- #1

complexnumber

- 62

- 0

## Homework Statement

Let [tex]X = C[0,1][/tex] under the metric [tex]d_{\infty}[/tex]. Let

[tex]

\begin{align*}

Y = \{ f \in C[0,1] : f(0) \ne 0 \}

\end{align*}

[/tex]

Prove that [tex]Y[/tex] is open in [tex](C[0,1], d_{\infty})[/tex].

## Homework Equations

The formulae for [tex]d_{\infty}[/tex] is

[tex]

\begin{align*}

d_{\infty}(f,g) = \max_{0 \leq t \leq 1} |f(t) - g(t)|

\end{align*}

[/tex]

## The Attempt at a Solution

For any [tex]f \in Y[/tex], which means [tex]f \in C[0,1] \wedge f(0) \ne 0[/tex], if

[tex]f[/tex] is an interior point of [tex]Y[/tex], then [tex]Y[/tex] is open in [tex](C[0,1],

d_{\infty})[/tex]. [tex]f[/tex] is an interior point if there is an [tex]\varepsilon

> 0[/tex] such that the neighborhood [tex]O_{\varepsilon}(f) \subseteq Y[/tex], meaning all [tex]g \in C[0,1][/tex] satisfying [tex]\displaystyle d_{\infty}(f,g)
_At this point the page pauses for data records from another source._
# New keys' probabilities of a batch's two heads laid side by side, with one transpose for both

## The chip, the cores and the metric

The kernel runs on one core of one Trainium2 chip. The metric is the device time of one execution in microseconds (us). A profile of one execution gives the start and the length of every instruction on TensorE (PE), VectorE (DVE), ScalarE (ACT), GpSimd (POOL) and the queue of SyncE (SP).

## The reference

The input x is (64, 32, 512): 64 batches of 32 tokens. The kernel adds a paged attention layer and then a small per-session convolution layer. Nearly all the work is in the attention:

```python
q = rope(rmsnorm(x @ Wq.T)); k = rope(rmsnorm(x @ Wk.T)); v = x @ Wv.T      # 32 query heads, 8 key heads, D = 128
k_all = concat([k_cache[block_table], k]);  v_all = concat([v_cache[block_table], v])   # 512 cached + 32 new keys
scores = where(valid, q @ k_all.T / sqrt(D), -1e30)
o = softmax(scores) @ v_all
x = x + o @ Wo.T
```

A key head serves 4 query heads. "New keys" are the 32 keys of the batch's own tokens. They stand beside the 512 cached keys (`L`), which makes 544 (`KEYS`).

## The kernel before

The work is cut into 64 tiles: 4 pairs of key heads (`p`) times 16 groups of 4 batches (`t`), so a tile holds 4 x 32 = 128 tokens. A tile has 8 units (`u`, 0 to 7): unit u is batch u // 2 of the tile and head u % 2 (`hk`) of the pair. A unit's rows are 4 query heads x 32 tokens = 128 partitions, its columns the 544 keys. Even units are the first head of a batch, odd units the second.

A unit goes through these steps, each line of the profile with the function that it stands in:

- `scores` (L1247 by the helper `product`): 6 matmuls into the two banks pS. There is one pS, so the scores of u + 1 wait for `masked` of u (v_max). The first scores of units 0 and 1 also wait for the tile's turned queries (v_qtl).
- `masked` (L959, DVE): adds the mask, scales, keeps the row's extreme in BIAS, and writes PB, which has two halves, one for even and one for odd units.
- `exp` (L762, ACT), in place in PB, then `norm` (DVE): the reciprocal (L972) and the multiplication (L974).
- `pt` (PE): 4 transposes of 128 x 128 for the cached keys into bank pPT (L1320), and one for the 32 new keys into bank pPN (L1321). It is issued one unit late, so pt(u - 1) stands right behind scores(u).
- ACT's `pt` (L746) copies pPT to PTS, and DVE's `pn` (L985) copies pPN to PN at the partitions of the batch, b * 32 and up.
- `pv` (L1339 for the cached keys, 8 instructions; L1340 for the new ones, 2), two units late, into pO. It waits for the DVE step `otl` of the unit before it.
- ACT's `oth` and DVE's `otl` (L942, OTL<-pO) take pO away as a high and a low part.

= \max_{0 \leq t \leq 1} f(t) - g(t)| < \varepsilon[/tex] must

belong to [tex]Y[/tex], which says [tex]g(0) \ne 0[/tex]. Suppose to the contrary there

exists a [tex]g \in C[0,1][/tex] such that [tex]\displaystyle d_{\infty}(f,g) =

\max_{0 \leq t \leq 1} |f(t) - g(t)| < \varepsilon[/tex] and [tex]g(0) =

0[/tex]. Then [tex]|f(0) - g(0)| = |f(0)|

> 0[/tex] since [tex]f(0) \ne 0[/tex] and [tex]\displaystyle d_{\infty}(f,g) = \max_{0

\leq t \leq 1} f(t) - g(t)| \geq |f(0)|[/tex]. For [tex]\varepsilon

\leq |f(0)|[/tex] this results in a contradiction with the assumption

that [tex]d_{\infty}(f,g) < \varepsilon[/tex]. What about [tex]\varepsilon > |f(0)|[/tex]? Is this on the right track at all?